ENTRIES PROVIDED.
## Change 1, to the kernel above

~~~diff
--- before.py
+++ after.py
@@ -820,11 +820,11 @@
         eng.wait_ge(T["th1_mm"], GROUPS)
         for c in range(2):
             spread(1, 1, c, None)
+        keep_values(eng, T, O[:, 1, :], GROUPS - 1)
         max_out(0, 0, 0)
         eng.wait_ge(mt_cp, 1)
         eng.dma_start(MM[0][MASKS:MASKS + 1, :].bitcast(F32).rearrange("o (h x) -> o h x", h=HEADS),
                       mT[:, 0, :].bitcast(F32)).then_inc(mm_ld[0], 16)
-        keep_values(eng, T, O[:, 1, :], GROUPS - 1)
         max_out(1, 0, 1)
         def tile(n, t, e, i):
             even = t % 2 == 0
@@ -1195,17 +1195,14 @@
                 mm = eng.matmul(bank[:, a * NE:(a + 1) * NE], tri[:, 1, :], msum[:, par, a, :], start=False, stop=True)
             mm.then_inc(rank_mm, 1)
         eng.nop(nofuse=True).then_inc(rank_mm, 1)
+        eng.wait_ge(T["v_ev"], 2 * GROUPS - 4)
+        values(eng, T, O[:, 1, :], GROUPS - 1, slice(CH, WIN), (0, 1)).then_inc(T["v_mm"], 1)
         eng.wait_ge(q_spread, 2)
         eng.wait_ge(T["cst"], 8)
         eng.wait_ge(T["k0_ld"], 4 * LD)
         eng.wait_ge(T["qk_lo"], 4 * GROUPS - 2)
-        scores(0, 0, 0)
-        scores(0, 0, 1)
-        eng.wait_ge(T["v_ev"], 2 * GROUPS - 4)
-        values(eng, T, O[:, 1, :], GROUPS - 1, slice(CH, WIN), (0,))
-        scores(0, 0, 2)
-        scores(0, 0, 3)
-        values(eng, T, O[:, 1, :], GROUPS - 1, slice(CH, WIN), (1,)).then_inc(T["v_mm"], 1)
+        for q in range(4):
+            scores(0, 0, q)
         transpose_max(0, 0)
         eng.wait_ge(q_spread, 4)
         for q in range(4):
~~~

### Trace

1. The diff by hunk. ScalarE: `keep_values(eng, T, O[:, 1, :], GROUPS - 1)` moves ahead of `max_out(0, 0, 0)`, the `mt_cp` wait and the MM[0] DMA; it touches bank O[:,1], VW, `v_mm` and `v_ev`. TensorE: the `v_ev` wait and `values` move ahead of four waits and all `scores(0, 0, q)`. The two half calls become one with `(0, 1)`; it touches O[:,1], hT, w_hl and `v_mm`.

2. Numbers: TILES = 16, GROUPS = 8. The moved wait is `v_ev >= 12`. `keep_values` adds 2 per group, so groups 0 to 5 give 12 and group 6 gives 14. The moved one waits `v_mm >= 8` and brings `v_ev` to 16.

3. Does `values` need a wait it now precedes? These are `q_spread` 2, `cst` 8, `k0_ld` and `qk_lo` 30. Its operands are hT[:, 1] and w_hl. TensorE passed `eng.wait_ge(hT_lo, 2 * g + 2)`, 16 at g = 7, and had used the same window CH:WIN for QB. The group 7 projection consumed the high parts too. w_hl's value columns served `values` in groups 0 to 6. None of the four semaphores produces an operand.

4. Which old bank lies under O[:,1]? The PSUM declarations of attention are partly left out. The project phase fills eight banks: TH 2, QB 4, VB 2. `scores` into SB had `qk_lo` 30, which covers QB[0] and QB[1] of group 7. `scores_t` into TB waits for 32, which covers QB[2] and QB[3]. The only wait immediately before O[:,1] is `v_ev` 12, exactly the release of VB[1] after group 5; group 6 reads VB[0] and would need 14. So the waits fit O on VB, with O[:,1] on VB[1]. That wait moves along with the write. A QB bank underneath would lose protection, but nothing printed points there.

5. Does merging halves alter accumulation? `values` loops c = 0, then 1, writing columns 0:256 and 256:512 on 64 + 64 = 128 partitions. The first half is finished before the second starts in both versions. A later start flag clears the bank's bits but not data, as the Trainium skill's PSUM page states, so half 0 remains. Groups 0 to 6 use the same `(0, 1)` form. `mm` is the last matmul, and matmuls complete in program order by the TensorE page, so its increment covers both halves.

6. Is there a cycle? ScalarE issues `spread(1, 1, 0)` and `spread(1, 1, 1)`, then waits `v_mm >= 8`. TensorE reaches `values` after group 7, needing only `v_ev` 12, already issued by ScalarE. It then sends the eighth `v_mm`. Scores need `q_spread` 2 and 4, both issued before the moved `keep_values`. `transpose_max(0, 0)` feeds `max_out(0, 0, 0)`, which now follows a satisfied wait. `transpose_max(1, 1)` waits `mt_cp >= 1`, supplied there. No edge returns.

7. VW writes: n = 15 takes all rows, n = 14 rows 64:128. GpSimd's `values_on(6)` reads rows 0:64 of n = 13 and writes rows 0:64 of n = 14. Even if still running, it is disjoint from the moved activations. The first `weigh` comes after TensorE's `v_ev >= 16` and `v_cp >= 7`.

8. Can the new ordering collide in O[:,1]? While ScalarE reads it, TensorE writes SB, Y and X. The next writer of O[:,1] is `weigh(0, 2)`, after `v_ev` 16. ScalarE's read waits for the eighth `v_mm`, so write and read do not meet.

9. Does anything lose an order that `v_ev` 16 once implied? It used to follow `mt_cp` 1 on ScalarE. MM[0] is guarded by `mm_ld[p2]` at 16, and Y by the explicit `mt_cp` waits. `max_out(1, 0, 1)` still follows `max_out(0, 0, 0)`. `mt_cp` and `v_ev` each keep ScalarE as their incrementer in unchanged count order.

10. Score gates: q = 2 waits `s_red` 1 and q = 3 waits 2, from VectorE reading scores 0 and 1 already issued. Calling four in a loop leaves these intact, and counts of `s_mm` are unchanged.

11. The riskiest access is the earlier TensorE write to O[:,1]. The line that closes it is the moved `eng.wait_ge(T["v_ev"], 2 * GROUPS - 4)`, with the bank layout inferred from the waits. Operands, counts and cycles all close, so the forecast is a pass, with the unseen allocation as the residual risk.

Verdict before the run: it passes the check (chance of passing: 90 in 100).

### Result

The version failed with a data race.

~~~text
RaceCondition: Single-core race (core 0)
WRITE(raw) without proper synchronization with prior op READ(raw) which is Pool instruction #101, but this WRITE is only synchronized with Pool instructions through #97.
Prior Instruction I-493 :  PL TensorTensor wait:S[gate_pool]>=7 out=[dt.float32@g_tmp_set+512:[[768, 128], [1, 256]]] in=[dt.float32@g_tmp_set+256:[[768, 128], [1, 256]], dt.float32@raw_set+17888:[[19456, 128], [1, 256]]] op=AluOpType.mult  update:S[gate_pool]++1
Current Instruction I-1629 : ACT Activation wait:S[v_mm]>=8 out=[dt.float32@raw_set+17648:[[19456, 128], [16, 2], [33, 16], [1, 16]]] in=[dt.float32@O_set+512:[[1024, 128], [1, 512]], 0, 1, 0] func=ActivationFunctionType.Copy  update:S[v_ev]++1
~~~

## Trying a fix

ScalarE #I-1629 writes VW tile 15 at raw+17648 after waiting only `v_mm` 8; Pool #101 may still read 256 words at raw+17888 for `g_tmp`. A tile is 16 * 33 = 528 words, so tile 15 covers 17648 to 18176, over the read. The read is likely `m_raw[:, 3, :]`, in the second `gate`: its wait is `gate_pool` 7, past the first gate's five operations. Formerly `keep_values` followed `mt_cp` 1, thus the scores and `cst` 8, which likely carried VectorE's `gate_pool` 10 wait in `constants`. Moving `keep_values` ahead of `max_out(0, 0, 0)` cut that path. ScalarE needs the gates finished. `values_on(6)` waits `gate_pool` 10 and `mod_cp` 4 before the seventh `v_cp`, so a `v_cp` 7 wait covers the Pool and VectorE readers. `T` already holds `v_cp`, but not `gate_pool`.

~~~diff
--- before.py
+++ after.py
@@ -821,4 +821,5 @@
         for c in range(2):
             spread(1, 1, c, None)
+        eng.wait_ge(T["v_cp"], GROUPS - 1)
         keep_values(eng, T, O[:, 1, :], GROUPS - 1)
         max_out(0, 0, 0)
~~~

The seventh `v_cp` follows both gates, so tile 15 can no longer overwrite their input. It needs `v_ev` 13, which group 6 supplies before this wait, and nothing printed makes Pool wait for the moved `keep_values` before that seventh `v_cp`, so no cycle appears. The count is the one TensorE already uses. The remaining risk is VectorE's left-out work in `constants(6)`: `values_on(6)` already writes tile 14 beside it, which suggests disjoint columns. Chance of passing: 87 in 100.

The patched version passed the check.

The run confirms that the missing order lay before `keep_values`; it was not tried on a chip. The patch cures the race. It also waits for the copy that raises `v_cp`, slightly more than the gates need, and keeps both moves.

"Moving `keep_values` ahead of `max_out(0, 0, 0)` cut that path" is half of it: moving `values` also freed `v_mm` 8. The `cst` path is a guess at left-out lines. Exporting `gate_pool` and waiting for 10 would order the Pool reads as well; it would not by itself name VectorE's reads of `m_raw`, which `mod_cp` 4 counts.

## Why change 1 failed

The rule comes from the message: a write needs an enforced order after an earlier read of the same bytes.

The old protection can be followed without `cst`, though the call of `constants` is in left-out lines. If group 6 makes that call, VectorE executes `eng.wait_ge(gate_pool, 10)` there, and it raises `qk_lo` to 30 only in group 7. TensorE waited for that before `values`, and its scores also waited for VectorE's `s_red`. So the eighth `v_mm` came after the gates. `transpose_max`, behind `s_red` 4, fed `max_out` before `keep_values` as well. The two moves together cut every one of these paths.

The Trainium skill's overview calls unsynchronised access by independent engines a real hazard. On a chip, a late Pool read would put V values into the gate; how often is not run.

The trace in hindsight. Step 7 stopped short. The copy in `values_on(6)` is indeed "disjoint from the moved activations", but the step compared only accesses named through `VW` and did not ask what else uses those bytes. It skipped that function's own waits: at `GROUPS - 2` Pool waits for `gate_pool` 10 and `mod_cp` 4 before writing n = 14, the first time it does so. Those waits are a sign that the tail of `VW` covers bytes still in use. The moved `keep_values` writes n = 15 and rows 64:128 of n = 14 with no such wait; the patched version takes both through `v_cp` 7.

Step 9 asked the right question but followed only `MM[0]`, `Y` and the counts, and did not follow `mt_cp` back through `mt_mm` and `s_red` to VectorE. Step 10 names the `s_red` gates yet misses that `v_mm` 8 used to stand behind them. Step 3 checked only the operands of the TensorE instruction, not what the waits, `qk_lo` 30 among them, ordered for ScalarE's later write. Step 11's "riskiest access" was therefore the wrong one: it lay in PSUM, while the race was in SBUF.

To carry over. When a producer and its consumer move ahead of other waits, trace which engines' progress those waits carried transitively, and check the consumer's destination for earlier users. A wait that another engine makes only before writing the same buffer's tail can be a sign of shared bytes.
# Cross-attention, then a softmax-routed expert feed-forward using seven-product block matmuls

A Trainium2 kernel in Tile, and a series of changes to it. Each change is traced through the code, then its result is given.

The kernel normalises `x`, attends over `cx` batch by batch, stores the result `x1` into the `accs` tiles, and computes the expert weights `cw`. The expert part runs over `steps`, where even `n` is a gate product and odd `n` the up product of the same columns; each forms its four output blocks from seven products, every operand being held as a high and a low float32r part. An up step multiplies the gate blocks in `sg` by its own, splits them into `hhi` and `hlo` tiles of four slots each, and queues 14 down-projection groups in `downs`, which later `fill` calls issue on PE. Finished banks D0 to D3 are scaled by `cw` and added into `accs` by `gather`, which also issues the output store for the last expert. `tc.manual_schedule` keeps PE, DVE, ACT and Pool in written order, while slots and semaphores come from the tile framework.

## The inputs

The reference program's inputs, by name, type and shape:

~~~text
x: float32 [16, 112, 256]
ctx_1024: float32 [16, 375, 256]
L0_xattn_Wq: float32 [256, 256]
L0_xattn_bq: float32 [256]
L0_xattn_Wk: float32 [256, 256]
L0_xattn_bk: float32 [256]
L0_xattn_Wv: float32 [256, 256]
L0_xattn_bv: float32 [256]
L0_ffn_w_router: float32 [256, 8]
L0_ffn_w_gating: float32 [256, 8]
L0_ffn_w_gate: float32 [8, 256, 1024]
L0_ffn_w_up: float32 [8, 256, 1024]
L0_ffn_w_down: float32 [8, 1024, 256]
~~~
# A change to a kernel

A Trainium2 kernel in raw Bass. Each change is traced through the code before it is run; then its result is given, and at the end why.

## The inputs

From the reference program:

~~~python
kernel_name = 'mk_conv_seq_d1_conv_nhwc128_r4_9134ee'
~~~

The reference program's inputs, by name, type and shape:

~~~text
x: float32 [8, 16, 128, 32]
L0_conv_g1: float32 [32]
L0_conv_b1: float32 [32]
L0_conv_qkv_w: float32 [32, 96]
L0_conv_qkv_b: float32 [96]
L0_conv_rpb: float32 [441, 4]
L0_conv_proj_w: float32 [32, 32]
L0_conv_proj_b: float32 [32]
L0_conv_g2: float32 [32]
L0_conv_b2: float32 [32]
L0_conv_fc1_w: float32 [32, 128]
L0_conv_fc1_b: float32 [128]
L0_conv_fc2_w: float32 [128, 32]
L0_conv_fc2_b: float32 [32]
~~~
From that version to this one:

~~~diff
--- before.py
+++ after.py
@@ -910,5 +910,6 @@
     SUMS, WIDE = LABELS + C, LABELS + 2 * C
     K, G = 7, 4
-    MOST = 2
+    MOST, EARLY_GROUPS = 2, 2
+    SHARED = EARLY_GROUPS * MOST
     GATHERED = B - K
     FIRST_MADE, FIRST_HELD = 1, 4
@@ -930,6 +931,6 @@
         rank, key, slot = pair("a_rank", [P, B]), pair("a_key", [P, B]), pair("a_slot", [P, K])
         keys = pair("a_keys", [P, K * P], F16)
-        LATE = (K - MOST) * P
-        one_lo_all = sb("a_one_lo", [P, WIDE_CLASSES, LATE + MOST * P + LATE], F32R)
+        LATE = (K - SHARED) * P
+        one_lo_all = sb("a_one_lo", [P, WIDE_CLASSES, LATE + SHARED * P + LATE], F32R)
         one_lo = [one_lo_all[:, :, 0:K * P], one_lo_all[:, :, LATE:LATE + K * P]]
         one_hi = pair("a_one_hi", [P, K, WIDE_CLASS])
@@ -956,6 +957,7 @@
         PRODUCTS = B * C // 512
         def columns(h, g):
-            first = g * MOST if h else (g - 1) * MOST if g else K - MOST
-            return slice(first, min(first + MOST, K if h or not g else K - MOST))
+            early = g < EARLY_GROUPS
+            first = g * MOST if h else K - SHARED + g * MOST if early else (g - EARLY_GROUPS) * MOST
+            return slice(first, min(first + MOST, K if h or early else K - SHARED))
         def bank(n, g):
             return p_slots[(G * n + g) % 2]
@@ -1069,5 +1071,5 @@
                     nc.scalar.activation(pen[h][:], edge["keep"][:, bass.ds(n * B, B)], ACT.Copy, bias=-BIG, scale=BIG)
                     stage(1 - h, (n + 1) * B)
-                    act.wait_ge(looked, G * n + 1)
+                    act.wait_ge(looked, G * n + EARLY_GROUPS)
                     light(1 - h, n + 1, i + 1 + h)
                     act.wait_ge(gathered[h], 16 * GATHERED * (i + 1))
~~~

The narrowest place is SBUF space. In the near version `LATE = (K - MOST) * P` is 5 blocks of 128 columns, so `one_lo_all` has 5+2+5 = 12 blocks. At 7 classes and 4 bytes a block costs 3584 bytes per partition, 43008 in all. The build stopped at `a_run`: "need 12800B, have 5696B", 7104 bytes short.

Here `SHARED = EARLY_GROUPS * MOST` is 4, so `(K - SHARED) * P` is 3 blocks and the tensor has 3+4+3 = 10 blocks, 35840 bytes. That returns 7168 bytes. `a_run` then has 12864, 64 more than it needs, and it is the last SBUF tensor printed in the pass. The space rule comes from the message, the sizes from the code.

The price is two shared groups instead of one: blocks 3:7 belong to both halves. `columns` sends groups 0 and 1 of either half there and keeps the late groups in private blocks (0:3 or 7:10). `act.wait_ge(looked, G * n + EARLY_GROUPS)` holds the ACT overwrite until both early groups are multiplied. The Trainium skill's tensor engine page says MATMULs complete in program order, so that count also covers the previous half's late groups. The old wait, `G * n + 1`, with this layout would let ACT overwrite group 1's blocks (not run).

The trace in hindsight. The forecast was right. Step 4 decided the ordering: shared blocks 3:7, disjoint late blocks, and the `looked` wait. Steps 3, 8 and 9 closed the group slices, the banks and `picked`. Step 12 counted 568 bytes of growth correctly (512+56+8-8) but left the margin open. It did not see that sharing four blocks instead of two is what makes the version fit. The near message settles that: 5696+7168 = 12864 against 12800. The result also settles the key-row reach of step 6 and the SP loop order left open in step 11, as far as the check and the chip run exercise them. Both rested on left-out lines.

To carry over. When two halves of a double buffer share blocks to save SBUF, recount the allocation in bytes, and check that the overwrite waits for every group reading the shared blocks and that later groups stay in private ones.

THE PROBLEM.
All lines above from the line with "one_lo = [one_lo_all[:, :, 0:K" through the line with "stage(1 - h, (n", both included, are to be set down exactly, with nothing else.

EXERCISE SOLUTION.
         one_lo = [one_lo_all[:, :, 0:K * P], one_lo_all[:, :, LATE:LATE + K * P]]
         one_hi = pair("a_one_hi", [P, K, WIDE_CLASS])
@@ -956,6 +957,7 @@
         PRODUCTS = B * C // 512
         def columns(h, g):
-            first = g * MOST if h else (g - 1) * MOST if g else K - MOST
-            return slice(first, min(first + MOST, K if h or not g else K - MOST))
+            early = g < EARLY_GROUPS
+            first = g * MOST if h else K - SHARED + g * MOST if early else (g - EARLY_GROUPS) * MOST
+            return slice(first, min(first + MOST, K if h or early else K - SHARED))
         def bank(n, g):
             return p_slots[(G * n + g) % 2]
@@ -1069,5 +1071,5 @@
                     nc.scalar.activation(pen[h][:], edge["keep"][:, bass.ds(n * B, B)], ACT.Copy, bias=-BIG, scale=BIG)
                     stage(1 - h, (n + 1) * B)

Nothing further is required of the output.